Racial composition as of the 2020 census
| Race | Number | Percent |
|---|---|---|
| White | 4,969 | 89.5% |
| Black or African American | 65 | 1.2% |
| American Indian and Alaska Native | 12 | 0.2% |
| Asian | 91 | 1.6% |
| Native Hawaiian and Other Pacific Islander | 2 | 0.0% |
| Some other race | 82 | 1.5% |
| Two or more races | 329 | 5.9% |
| Hispanic or Latino (of any race) | 191 | 3.4% |

===2010 census===
As of the census of 2010, there were 5,472 people, 1,905 households, and 1,489 families living in the town. The population density was 3747.9 PD/sqmi. There were 2,015 housing units at an average density of 1380.1 /sqmi. The racial makeup of the town was 96.6% White, 0.4% African American, 0.1% Native American, 1.0% Asian, 0.5% from other races, and 1.4% from two or more races. Hispanic or Latino of any race were 2.0% of the population.

There were 1,905 households, of which 43.8% had children under the age of 18 living with them, 60.0% were married couples living together, 12.1% had a female householder with no husband present, 6.0% had a male householder with no wife present, and 21.8% were non-families. 17.8% of all households were made up of individuals, and 7.6% had someone living alone who was 65 years of age or older. The average household size was 2.87 and the average family size was 3.22.

The median age in the town was 33.7 years. 29.8% of residents were under the age of 18; 7.6% were between the ages of 18 and 24; 29.6% were from 25 to 44; 22.6% were from 45 to 64; and 10.4% were 65 years of age or older. The gender makeup of the town was 48.6% male and 51.4% female.

===2000 census===
As of the census of 2000, there were 4,579 people, 1,556 households, and 1,311 families living in the town. The population density was 4,560 PD/sqmi. There were 1,594 housing units at an average density of 1,296.9 /sqmi. The racial makeup of the town was 98.82% White, 0.28% Native American, 0.31% Asian, 0.07% Pacific Islander, 0.13% from other races, and 0.39% from two or more races. Hispanic or Latino of any race were 0.85% of the population.

There were 1,556 households, out of which 44.6% had children under the age of 18 living with them, 70.4% were married couples living together, 10.8% had a female householder with no husband present, and 15.7% were non-families. 12.3% of all households were made up of individuals, and 5.2% had someone living alone who was 65 years of age or older.
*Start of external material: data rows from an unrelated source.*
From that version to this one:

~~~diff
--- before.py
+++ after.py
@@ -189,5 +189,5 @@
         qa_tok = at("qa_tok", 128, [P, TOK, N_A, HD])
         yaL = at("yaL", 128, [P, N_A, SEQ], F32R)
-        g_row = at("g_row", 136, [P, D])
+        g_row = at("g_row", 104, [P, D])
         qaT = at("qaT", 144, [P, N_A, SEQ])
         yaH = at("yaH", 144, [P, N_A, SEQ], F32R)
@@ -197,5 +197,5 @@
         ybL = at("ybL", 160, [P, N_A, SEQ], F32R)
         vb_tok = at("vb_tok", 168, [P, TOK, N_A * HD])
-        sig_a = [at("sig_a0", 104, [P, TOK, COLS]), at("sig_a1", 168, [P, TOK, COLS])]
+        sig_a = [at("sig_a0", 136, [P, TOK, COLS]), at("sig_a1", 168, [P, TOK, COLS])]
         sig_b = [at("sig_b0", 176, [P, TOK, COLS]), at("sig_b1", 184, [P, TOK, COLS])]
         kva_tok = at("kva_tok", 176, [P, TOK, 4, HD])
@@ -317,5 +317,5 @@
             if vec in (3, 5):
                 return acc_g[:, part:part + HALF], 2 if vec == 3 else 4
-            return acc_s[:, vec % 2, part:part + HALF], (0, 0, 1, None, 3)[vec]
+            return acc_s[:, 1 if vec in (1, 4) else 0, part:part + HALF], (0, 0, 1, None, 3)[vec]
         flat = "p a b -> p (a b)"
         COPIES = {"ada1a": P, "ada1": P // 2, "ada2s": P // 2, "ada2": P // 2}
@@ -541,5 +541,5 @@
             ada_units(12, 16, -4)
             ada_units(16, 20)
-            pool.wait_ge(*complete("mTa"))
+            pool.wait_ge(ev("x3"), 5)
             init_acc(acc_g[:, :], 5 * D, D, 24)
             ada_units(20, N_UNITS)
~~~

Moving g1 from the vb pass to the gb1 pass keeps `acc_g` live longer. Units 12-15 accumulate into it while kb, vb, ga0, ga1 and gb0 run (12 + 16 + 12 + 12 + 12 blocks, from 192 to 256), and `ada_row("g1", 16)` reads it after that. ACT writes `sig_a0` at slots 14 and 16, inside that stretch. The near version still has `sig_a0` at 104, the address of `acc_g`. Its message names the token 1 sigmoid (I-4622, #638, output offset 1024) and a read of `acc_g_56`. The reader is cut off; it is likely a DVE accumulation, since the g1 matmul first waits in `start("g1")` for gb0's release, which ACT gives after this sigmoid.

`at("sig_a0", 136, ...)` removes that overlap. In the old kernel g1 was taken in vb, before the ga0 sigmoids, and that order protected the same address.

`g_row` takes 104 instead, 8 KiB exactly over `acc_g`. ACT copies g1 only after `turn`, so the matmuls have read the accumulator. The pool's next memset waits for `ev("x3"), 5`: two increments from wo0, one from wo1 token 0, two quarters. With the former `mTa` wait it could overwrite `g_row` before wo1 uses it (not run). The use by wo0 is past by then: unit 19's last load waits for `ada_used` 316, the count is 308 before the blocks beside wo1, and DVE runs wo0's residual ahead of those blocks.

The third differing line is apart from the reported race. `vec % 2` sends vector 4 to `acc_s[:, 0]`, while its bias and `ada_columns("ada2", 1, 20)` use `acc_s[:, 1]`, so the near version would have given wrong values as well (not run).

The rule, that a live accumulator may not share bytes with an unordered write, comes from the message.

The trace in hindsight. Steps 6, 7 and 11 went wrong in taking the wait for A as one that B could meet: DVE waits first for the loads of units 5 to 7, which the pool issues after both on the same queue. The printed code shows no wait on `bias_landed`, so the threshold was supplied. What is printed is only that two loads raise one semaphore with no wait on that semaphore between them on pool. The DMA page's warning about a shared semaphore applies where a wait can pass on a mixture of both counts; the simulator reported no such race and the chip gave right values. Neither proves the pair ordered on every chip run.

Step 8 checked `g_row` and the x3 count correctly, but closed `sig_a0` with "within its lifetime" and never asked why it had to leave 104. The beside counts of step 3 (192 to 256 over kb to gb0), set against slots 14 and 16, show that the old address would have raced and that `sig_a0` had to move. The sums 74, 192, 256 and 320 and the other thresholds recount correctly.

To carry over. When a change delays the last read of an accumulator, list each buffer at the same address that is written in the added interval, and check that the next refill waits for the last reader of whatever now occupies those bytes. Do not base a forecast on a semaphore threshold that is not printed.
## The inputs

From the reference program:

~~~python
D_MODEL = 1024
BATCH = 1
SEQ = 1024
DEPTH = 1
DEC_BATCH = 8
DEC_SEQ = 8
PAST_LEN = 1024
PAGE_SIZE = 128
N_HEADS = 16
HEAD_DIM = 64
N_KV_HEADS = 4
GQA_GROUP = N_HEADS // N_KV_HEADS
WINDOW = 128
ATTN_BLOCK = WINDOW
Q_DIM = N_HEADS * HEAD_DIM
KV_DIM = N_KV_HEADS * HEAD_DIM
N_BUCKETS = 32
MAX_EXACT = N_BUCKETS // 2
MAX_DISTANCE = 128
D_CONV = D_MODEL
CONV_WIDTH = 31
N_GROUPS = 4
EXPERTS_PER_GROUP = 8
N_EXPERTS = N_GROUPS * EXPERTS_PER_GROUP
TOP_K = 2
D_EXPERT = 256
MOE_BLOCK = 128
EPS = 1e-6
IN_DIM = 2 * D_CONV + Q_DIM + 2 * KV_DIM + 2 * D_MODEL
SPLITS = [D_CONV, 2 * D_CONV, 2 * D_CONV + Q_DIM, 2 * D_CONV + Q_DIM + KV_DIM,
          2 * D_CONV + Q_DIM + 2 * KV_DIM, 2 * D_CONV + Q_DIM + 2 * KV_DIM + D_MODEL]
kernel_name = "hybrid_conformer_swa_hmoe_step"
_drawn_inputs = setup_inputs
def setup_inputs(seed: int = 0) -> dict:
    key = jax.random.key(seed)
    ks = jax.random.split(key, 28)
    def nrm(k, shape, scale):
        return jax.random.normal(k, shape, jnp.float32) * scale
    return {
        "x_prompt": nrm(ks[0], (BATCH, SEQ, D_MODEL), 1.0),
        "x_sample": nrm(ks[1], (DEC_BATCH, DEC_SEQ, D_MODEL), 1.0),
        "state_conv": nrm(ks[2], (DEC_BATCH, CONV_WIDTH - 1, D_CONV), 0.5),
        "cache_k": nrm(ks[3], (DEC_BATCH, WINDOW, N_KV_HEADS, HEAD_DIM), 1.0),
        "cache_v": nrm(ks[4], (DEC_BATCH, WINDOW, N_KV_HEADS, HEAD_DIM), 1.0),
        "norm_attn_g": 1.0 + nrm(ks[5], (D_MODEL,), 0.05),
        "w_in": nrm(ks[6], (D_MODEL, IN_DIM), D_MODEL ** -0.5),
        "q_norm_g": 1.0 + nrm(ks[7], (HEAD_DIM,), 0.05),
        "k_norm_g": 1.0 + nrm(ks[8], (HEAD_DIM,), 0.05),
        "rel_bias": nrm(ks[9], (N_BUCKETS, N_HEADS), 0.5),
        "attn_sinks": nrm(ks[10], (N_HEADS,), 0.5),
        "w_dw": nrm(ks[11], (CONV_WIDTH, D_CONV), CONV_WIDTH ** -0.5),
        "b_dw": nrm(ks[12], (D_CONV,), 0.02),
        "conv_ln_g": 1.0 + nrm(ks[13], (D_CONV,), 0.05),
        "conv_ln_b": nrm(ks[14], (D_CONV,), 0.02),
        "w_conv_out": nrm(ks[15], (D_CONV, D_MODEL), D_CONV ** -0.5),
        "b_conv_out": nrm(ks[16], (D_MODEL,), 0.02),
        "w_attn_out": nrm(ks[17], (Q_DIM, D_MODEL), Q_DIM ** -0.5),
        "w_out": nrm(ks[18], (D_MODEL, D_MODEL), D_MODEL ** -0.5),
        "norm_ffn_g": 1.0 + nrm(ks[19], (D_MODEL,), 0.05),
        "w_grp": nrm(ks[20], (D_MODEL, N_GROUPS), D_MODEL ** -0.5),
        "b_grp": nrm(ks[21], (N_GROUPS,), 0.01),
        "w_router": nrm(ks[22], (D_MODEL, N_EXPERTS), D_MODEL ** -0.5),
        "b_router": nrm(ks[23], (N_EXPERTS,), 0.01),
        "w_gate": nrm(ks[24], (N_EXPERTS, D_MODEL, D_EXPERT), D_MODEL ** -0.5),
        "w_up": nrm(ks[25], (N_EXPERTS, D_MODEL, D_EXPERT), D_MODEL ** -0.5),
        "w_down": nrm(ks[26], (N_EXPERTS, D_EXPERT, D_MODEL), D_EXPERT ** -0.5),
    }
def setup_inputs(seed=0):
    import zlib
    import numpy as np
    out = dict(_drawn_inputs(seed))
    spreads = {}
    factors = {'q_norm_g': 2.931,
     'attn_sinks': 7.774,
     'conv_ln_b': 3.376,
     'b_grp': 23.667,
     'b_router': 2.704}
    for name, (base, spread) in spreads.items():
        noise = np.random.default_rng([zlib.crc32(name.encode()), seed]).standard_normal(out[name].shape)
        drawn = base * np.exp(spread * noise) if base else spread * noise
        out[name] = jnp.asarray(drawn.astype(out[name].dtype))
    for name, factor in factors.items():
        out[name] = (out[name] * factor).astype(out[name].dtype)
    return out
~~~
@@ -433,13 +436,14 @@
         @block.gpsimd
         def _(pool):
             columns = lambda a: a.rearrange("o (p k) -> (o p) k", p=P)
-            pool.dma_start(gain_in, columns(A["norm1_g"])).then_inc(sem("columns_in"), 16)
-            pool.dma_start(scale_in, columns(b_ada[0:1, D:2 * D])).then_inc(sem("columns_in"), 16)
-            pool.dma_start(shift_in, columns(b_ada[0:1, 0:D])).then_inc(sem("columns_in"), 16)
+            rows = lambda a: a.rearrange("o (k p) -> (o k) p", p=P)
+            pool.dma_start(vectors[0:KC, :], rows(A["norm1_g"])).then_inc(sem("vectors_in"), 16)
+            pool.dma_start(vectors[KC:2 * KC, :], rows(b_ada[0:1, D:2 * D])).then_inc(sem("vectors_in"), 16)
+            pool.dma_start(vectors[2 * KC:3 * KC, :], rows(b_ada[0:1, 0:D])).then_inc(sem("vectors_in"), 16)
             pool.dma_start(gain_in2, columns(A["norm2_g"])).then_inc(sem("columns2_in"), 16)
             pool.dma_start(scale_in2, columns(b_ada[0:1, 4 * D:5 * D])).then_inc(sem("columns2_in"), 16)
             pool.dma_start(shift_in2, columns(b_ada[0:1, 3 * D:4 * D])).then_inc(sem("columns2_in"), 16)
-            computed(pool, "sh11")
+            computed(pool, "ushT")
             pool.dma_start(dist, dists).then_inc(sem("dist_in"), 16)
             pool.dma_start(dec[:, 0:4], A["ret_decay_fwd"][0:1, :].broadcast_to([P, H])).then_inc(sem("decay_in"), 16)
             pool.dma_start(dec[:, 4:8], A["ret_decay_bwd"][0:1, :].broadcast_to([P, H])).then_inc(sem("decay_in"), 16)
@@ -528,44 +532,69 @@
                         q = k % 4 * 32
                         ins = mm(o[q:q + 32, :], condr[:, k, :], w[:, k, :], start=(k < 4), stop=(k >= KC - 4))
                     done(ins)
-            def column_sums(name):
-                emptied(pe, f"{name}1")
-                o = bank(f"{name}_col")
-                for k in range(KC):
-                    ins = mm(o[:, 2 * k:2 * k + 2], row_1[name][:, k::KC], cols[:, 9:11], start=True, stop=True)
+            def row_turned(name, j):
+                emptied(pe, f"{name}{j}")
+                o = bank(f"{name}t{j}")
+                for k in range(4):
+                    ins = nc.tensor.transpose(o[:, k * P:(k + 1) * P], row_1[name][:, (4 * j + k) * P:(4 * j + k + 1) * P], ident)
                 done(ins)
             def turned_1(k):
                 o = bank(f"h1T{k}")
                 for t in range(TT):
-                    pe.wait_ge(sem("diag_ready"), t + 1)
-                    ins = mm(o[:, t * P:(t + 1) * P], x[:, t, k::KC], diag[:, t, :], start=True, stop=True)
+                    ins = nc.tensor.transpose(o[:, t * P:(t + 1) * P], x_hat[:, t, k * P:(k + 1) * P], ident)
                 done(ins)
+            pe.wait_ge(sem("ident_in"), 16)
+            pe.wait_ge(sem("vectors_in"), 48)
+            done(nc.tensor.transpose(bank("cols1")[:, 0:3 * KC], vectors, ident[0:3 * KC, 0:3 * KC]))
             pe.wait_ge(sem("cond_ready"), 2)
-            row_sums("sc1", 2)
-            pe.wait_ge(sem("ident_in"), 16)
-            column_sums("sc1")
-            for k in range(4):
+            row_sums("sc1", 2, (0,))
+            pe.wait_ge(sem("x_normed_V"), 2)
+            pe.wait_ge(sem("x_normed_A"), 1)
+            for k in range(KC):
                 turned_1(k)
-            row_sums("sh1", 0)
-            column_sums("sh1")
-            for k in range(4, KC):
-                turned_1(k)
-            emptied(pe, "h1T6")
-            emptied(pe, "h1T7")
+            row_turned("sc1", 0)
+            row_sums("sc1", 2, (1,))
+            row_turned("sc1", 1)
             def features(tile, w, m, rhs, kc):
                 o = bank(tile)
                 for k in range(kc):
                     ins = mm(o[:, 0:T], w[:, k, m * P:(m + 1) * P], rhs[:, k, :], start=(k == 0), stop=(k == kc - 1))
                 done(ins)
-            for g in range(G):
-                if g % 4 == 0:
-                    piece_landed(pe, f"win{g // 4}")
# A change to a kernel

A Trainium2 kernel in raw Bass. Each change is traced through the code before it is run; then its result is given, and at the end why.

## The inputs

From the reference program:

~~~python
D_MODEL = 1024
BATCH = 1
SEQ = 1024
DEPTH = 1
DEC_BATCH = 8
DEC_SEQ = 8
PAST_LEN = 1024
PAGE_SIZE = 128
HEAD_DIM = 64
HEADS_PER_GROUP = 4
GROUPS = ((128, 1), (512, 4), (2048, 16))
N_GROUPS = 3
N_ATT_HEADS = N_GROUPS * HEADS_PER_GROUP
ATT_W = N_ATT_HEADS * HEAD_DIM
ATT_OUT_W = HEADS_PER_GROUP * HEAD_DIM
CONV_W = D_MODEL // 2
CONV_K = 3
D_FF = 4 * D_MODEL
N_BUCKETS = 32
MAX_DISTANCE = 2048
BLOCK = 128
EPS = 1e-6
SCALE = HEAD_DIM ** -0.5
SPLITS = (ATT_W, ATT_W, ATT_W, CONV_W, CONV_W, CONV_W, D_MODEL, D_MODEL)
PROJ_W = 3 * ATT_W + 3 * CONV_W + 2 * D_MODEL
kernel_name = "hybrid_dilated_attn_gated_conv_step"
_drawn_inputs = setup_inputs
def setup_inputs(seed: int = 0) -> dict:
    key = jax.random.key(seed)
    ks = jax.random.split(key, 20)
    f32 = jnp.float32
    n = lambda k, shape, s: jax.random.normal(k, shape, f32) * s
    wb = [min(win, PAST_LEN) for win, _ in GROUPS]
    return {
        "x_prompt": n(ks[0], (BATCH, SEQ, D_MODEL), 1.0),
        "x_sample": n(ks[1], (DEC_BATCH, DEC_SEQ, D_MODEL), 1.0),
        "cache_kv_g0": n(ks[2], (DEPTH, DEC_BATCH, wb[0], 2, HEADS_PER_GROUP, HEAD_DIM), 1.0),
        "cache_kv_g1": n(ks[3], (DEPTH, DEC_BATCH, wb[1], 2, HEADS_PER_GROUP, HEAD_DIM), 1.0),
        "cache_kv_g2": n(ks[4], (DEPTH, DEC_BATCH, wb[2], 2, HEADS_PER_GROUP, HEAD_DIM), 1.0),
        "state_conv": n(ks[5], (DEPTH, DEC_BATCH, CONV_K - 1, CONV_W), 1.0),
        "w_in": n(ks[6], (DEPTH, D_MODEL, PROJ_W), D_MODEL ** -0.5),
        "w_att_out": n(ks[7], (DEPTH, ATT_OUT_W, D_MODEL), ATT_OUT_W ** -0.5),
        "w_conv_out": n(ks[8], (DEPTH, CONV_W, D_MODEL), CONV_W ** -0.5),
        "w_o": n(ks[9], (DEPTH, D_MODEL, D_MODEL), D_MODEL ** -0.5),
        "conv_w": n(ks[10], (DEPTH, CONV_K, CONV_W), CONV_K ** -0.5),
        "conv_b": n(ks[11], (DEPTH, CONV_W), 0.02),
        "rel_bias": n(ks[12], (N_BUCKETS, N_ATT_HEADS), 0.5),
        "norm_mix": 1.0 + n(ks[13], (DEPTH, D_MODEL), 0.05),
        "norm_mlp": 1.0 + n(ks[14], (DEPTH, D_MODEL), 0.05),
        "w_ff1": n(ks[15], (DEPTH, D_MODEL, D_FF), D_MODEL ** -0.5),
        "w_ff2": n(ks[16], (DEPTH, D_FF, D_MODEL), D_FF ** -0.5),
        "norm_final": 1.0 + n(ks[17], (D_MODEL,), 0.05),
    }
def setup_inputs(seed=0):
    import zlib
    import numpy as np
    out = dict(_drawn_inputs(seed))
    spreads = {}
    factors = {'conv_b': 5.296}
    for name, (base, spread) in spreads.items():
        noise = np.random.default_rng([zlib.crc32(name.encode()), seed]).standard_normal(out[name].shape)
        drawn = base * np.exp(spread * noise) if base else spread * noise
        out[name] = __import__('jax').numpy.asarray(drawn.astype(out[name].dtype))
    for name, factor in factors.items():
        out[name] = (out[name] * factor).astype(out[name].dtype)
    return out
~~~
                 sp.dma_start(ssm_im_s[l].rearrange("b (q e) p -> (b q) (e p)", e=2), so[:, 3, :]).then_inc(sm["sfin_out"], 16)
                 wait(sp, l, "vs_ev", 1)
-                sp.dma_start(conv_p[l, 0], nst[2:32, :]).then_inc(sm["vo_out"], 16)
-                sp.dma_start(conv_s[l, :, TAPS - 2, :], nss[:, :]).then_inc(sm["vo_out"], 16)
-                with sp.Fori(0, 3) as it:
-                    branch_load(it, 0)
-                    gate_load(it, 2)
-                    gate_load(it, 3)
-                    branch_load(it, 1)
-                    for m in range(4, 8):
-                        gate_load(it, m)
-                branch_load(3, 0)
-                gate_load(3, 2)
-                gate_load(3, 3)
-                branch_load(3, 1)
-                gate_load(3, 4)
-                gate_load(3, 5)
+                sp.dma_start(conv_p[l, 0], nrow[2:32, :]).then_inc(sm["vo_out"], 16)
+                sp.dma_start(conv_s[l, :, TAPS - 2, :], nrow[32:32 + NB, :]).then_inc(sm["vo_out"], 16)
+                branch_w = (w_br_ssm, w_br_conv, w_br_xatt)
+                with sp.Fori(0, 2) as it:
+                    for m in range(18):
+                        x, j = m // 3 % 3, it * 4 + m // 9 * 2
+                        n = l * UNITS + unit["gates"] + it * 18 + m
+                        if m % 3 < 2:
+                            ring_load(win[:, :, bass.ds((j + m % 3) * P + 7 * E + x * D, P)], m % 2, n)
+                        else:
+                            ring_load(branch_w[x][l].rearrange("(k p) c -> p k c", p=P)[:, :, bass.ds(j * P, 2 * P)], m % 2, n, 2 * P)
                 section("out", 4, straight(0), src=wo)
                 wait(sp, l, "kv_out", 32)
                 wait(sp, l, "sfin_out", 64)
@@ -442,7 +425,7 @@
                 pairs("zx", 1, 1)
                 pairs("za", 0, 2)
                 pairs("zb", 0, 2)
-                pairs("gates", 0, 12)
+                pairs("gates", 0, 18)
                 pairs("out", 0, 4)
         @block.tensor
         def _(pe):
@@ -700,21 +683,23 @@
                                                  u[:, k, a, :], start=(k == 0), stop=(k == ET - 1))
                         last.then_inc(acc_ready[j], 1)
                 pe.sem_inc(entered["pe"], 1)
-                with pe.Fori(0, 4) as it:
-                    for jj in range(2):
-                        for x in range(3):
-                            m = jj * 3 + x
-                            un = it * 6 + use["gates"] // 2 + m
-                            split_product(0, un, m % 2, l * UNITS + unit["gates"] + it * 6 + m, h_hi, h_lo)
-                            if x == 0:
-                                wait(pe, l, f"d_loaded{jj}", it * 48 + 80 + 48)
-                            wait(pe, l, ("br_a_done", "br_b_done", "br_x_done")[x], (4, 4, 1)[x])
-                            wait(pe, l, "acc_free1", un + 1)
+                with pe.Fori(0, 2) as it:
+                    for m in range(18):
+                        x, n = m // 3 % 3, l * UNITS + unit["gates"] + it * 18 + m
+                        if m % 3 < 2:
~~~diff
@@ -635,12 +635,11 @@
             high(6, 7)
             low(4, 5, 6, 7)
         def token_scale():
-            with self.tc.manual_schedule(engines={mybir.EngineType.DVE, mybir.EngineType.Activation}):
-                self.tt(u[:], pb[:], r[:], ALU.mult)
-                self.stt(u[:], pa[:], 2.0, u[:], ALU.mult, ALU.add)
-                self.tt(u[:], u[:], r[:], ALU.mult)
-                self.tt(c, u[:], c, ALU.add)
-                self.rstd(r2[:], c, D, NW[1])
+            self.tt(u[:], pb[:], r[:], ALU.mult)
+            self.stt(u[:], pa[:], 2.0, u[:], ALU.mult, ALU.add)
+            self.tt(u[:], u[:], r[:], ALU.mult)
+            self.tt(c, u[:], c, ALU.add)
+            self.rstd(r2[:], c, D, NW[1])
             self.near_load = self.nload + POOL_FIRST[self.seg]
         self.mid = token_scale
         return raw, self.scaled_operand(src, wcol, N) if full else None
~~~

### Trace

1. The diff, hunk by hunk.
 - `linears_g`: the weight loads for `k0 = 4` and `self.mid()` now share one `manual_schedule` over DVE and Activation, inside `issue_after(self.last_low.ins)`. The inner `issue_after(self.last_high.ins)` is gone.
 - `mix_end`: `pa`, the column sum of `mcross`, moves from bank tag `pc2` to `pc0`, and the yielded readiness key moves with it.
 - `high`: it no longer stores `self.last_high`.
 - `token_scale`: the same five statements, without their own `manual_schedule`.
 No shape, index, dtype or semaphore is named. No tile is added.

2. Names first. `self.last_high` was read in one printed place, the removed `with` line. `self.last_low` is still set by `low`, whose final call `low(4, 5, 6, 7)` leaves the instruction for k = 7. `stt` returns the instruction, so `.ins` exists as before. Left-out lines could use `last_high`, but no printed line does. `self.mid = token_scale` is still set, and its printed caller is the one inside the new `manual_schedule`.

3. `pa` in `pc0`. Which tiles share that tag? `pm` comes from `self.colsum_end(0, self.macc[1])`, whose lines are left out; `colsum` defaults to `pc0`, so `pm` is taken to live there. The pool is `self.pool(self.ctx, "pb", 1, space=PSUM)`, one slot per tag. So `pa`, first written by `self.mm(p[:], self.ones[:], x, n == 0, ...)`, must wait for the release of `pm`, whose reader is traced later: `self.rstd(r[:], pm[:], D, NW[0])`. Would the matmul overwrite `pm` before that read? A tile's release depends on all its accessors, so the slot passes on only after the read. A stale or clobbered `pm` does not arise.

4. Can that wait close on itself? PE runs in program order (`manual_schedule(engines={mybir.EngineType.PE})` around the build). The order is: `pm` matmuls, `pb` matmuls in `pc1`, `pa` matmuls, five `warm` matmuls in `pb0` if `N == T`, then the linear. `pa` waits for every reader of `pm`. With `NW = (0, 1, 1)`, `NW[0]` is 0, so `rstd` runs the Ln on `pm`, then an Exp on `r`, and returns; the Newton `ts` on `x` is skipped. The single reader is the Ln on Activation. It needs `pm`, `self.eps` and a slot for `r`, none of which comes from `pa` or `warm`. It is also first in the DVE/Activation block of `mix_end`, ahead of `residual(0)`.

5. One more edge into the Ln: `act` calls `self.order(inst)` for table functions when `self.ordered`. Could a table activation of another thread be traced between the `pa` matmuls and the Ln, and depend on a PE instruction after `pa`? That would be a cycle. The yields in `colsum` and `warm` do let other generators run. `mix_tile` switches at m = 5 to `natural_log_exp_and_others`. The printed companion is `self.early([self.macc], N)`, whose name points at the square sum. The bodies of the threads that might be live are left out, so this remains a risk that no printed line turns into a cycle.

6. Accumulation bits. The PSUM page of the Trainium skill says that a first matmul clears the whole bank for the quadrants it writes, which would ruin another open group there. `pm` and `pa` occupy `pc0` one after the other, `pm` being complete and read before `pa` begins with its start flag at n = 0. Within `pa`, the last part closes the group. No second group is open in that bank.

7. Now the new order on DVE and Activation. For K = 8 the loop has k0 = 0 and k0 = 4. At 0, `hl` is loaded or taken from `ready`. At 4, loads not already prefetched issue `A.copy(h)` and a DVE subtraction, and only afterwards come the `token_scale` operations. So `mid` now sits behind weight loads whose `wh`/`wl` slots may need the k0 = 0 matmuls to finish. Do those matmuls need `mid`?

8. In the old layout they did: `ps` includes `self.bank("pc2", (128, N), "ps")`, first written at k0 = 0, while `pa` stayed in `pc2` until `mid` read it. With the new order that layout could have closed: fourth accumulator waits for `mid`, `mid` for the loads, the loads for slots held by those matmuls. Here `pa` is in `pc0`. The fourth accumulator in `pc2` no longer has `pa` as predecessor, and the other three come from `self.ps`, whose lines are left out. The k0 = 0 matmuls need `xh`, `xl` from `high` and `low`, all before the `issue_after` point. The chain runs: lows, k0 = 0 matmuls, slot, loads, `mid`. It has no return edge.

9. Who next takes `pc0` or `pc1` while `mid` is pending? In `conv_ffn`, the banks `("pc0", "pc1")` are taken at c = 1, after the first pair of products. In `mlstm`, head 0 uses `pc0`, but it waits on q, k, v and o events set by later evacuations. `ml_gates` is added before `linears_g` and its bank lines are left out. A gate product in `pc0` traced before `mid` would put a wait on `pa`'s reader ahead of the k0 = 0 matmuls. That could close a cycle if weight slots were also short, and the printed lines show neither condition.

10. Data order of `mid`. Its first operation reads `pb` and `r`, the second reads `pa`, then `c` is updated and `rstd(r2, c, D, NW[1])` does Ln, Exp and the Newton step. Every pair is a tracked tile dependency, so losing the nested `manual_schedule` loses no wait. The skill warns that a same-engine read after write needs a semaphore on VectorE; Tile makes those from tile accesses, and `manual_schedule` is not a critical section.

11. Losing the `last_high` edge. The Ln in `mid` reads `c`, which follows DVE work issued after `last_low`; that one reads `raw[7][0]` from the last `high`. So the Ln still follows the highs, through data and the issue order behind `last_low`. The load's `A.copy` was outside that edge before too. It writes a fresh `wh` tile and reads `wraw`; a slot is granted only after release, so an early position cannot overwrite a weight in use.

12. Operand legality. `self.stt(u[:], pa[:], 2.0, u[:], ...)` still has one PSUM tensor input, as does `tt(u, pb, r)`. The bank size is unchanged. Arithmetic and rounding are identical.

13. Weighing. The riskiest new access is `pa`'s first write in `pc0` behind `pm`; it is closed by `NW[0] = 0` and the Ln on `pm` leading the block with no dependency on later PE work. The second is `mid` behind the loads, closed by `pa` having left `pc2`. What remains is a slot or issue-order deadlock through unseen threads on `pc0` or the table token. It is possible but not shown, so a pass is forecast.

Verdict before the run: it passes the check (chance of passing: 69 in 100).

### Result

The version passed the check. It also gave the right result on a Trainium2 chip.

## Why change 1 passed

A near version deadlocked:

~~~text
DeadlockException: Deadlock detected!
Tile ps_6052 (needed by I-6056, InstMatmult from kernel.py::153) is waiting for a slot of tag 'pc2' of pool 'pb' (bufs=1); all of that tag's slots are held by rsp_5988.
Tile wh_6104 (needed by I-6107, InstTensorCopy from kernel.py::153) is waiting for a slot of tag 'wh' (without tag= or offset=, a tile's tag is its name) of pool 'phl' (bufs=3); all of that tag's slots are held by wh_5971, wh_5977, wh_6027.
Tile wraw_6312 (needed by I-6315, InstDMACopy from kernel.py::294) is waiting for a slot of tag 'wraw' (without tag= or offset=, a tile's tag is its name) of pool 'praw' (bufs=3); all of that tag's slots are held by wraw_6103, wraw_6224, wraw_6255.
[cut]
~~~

The average household size was 2.94 and the average family size was 3.18.

In the town, the population was spread out, with 30.6% under the age of 18, 7.4% from 18 to 24, 33.4% from 25 to 44, 19.6% from 45 to 64, and 9.0% who were 65 years of age or older. The median age was 33 years. For every 100 females, there were 93.8 males. For every 100 females age 18 and over, there were 93.9 males.

The median income for a household in the town was $52,907, and the median income for a family was $53,645. Males had a median income of $39,382 versus $26,042 for females. The per capita income for the town was $18,221. About 2.7% of families and 3.0% of the population were below the poverty line, including 4.4% of those under age 18 and 6.6% of those age 65 or over.
==Education==
New Whiteland is served by the Clark-Pleasant Community School Corporation, including Break-O-Day Elementary School in New Whiteland, Clark-Pleasant Middle School in Greenwood, and Whiteland Community High School in Whiteland.

New Whiteland has a public library, a branch of the Johnson County Public Library.